JSON and Python dictionaries go hand in hand, meaning you can easily go from a JSON file to a Python dictionary and vice-versa.

We’ll show you how to go from a nested Python dictionary to a JSON file. You’ll need to import the json module and pass in your dictionary to json.dumps(). The optional indent parameter controls the indentation of nested structures inside a dictionary.

Here’s the code:

import json

employees = {
    "bdoe@email.com": {
        "first_name": "Bob", 
        "last_name": "Doe",
        "address": {
            "city": "New York",
            "street": "1st Street",
            "house_number": 1
        }
    },
    "mmarkson@email.com": {
        "first_name": "Mark", 
        "last_name": "Markson",
        "address": {
            "city": "San Diego",
            "street": "2nd Street",
            "house_number": 2
        }
    }
}

json_object = json.dumps(employees, indent=4) 
print(json_object)

And this is what your JSON object should look like:

Image 16 - Nested dictionary to a JSON object (image by author)

Image 16 - Nested dictionary to a JSON object (image by author)

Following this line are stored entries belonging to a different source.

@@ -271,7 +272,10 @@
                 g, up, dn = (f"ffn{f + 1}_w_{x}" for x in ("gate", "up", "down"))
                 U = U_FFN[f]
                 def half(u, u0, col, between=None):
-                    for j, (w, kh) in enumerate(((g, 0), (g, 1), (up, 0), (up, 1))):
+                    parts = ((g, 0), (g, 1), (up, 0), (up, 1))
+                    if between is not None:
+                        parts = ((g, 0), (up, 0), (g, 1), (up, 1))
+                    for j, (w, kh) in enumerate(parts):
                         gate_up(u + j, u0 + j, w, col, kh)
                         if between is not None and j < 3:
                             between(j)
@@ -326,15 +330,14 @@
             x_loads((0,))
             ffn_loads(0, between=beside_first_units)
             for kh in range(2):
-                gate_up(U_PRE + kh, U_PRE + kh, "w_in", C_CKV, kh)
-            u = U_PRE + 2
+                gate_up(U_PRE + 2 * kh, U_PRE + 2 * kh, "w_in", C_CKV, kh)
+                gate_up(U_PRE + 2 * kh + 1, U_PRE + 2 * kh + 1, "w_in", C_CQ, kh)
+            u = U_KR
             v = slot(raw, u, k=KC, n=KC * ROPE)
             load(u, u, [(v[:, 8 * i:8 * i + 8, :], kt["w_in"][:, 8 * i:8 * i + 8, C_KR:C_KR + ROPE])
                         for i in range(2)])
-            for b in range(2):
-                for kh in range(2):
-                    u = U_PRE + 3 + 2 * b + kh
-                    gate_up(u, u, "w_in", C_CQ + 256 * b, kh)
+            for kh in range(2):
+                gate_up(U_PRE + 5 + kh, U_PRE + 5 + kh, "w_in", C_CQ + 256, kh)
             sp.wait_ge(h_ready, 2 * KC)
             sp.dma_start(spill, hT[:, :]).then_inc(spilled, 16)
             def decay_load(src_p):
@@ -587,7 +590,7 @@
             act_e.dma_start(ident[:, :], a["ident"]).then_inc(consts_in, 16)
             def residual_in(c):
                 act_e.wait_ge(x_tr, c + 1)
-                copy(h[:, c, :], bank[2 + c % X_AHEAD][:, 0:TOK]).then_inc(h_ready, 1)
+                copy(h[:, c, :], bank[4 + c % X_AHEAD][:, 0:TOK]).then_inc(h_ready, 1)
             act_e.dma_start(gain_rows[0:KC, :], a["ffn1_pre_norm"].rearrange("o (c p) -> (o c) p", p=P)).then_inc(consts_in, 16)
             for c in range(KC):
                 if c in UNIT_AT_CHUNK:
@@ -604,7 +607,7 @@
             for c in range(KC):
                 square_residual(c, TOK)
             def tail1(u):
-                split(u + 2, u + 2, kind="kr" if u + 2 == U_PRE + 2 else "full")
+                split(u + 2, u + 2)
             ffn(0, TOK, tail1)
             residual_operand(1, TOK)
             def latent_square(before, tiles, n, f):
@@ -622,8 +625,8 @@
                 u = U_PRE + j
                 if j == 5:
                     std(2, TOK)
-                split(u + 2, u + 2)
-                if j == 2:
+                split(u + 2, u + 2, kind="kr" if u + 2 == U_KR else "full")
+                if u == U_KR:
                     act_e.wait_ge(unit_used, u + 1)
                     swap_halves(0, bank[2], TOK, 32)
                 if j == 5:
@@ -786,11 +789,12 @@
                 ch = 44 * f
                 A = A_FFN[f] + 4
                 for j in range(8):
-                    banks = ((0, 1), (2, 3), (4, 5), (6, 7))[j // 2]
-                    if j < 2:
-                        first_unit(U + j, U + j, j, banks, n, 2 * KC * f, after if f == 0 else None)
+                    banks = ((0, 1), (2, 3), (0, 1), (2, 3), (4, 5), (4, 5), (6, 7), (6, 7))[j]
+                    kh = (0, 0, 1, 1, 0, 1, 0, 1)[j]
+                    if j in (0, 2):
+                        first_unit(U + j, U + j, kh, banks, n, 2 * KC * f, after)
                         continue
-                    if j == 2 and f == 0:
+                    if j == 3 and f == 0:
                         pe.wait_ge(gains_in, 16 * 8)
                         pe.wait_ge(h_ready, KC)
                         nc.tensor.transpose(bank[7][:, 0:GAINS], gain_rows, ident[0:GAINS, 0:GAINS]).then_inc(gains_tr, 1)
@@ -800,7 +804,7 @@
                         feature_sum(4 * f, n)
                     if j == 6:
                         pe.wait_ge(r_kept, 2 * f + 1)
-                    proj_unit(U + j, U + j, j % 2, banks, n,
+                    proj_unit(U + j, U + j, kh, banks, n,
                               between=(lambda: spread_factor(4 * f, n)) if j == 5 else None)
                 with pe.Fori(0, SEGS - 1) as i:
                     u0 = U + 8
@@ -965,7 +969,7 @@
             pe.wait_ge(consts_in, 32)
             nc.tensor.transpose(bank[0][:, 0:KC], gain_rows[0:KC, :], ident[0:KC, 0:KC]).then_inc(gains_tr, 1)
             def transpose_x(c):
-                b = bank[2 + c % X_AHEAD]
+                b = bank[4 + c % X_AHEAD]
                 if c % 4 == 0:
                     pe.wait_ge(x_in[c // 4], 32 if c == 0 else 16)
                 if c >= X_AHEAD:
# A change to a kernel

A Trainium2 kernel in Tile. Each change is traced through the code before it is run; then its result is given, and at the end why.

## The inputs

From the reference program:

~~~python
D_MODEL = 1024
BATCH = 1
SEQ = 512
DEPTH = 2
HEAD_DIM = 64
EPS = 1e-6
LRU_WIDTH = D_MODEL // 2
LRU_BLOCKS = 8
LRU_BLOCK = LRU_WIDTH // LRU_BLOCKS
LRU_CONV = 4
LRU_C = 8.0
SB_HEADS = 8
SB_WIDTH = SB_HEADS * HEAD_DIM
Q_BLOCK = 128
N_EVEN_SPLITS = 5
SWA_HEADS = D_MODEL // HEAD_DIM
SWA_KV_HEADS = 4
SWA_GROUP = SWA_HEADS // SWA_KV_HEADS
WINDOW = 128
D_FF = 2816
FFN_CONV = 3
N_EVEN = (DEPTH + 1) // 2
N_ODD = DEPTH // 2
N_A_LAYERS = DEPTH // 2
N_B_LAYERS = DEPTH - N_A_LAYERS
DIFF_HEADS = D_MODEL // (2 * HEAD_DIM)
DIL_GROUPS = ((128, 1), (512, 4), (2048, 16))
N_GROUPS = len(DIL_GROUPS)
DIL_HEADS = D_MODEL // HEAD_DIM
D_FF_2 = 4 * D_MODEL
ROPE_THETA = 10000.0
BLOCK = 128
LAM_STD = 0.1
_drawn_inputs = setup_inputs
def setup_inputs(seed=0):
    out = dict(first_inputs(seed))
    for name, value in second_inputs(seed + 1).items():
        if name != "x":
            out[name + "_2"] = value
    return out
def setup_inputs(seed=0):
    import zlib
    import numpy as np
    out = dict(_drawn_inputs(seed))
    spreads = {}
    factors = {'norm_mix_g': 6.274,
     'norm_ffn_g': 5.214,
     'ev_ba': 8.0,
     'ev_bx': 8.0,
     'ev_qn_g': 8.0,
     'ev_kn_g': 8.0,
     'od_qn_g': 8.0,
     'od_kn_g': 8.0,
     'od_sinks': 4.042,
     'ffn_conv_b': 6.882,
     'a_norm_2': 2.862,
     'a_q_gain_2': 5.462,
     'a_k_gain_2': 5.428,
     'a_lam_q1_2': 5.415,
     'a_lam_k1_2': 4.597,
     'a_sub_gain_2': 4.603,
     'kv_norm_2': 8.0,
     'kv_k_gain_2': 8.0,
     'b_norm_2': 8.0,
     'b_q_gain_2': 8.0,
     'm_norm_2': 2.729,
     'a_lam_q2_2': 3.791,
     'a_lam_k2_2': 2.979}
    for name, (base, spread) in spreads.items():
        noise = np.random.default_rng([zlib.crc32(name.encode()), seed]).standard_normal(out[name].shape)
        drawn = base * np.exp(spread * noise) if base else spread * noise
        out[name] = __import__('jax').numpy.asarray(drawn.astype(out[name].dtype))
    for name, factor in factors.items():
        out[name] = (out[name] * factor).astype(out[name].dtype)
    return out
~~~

You can now use Python’s context manager syntax to write the JSON object to a file. This code snippet writes it to a file named employees.json:

with open("employees.json", "w") as f:
    json.dump(employees, f)

You can open the JSON file in any text editor or even in JupyterLab. You’ll see something similar to this:

Image 17 - Nested dictionary to a JSON file (image by author)

Image 17 - Nested dictionary to a JSON file (image by author)

And that’s how you can work with nested dictionaries in Python. Let’s make a short recap next.


Summing up Nested Dictionary Python

There’s a lot that goes into working with nested dictionaries in Python. You can access individual values, change them, add new rows, delete old ones, merge multiple dictionaries, iterate over them, and even convert the entire thing to a Pandas DataFrame or JSON file.

Unfortunately, there’s no one-size-fits-all solution when it comes to nested dictionaries. The structure of one will vary from project to project, which means you’ll have to customize the code to match your scenario. That’s especially true when it comes to iterating through nested dictionaries.

This article should give you a good starting point and will cover 95% of scenarios, and you can always explore further on your own.

What’s your favorite thing about nested dictionaries? Are they giving you a lot of headaches in daily data science tasks? Let me know in the comment section below.